Améliorer l’efficience énergétique passe par la manière dont on conduit les trains. Cette amélioration passe aussi par la modernisation de la signalisation. Les câbles en cuivre qui relient les systèmes de gestion du réseau sont progressivement remplacés par des fibres optiques. Outre l’économie de six tonnes de cuivre par 100 kilomètres de voie, cette nouvelle technologie permet aussi d’économiser 90% des besoins en énergie. « Les effets leviers sur les coûts d’exploitation sont importants », insiste Marcel Miller.
Du métro de Londres aux trams de Sidney
Et demain? L’avenir se dessine déjà. Notamment pour les transports urbains. Une meilleure utilisation de l’énergie passe aussi par de nouvelles manières de distribution de celle-ci.

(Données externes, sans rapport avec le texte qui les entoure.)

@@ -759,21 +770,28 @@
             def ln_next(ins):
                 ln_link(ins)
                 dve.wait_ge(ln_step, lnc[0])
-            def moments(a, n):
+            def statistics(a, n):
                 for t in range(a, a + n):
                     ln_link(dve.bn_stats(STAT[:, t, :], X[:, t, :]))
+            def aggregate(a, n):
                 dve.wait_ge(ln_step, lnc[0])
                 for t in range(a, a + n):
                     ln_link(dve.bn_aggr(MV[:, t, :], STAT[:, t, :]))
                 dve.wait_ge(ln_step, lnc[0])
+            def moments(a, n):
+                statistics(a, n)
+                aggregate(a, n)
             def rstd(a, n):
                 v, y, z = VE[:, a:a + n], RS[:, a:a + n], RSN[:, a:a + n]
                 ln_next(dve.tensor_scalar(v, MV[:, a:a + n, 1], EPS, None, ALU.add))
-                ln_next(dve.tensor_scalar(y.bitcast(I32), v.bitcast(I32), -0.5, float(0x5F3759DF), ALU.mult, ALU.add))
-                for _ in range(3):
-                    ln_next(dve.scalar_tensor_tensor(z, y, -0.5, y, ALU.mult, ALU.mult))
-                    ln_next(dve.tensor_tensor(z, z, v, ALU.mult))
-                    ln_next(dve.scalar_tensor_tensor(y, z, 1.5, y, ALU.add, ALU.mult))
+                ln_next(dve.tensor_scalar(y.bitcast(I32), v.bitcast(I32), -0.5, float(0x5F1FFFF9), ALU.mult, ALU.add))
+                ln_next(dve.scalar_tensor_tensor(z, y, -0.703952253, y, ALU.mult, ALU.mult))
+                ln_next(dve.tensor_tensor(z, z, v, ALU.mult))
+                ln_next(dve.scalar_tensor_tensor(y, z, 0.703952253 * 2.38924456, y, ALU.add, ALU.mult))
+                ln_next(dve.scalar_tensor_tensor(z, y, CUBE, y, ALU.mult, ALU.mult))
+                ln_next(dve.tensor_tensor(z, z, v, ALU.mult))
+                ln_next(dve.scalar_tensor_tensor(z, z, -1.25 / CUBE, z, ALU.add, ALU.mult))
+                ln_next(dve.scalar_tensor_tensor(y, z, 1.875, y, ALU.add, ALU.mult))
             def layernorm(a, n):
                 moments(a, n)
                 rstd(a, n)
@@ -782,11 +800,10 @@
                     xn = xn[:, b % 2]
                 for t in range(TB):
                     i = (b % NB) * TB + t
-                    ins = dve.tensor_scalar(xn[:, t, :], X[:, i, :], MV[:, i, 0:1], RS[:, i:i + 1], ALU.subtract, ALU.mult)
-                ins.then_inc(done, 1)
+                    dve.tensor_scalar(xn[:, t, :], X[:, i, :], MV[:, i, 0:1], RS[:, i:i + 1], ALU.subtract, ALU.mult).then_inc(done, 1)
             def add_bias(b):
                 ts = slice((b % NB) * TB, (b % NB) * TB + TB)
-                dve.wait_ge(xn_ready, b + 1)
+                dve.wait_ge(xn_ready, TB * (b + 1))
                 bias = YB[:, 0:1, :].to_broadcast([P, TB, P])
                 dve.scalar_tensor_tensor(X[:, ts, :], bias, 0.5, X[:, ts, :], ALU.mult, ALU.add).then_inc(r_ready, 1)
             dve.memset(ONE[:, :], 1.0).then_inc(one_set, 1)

Le système HESOP, élaboré par l’industriel, vise par exemple à récupérer une grande partie de l’énergie de freinage des trams et des métros. Plutôt que de simplement la dissiper, et donc la gaspiller, l’industriel travaille sur un système qui redistribue cette énergie sur le réseau, au bénéfice d’autres trams sur la ligne. Le métro de Londres, celui de Milan ou encore le tram de Sidney utilisent déjà cette innovation qui permet une récupération, à 99%, de l’énergie. Ici aussi, cela se traduit par des économies en énergie pour les opérateurs mais également en réduction d’émissions de CO2.
Le système HESOP
La R&D publique wallonne en mutation
Lors de sa visite à Charleroi, le ministre Jean-Claude Marcourt a rappelé l’évolution du soutien de la Région à la R&D des entreprises wallonnes.

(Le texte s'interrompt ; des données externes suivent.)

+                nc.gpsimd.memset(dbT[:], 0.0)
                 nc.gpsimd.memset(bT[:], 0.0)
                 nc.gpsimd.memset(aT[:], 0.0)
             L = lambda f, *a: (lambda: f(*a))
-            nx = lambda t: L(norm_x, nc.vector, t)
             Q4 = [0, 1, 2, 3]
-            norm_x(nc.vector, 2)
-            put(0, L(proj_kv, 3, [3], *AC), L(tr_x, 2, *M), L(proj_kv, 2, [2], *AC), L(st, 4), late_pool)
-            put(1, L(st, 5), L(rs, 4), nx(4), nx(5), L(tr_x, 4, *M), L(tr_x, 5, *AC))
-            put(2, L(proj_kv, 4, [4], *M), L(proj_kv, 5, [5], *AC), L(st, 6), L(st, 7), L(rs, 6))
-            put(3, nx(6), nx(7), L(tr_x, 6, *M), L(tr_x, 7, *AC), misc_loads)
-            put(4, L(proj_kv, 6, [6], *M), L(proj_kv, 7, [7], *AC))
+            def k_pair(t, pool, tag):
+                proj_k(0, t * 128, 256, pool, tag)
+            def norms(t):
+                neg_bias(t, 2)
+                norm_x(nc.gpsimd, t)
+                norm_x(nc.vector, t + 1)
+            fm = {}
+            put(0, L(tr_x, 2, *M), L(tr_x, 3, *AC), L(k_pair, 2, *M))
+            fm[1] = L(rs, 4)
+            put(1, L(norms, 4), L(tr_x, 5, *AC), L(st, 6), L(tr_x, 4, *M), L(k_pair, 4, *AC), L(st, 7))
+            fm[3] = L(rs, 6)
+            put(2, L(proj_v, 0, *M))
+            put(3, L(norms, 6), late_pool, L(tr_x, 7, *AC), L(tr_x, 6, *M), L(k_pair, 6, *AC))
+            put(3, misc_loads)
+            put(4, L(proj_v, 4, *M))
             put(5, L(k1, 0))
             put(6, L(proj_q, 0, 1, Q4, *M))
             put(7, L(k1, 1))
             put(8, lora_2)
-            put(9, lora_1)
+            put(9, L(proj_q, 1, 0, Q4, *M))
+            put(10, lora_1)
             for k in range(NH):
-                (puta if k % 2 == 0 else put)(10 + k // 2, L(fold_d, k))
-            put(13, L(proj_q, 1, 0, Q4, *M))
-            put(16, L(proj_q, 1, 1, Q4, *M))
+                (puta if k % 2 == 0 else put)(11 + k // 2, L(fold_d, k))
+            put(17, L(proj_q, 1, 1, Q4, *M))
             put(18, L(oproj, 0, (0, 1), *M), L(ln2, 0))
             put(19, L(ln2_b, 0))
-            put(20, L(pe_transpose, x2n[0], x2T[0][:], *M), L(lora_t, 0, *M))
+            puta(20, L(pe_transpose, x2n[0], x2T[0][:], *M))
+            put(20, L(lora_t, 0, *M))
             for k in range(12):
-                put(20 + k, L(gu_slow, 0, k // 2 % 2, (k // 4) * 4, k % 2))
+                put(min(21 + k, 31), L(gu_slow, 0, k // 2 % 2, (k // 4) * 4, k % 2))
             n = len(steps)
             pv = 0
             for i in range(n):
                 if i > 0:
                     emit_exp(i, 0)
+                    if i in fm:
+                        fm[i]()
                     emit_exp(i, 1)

De 2008 à 2013, la Wallonie y a consacré 130 millions par an.
En 2014, ce budget a explosé : 295 millions étaient disponibles.
En 2015, l’effort public wallon avoisinera les 220 millions.
Le Ministre de l’Economie, de l’Industrie de l’Innovation et du Numérique en Wallonie qui est désormais également Ministre de l’Enseignement supérieur, de la Recherche et des Médias de la Fédération Wallonie-Bruxelles a aussi annoncé une refonte du mode de financement de la R&D dans la région.
« On passe d’une logique top-down à une approche bottom-up », a-t-il dit. « L’initiative va être laissée aux entreprises, seules ou en association avec une ou plusieurs universités. Nous allons aussi financer à l’avenir des infrastructures, y compris des bâtiments. De même, nous allons aussi financer des équipements exceptionnels. L’innovation concernée ne devra pas exclusivement porter sur des produits ou sur la technologie. Pour prétendre à un financement wallon, elle peut très bien aussi porter sur des process, des procédés ».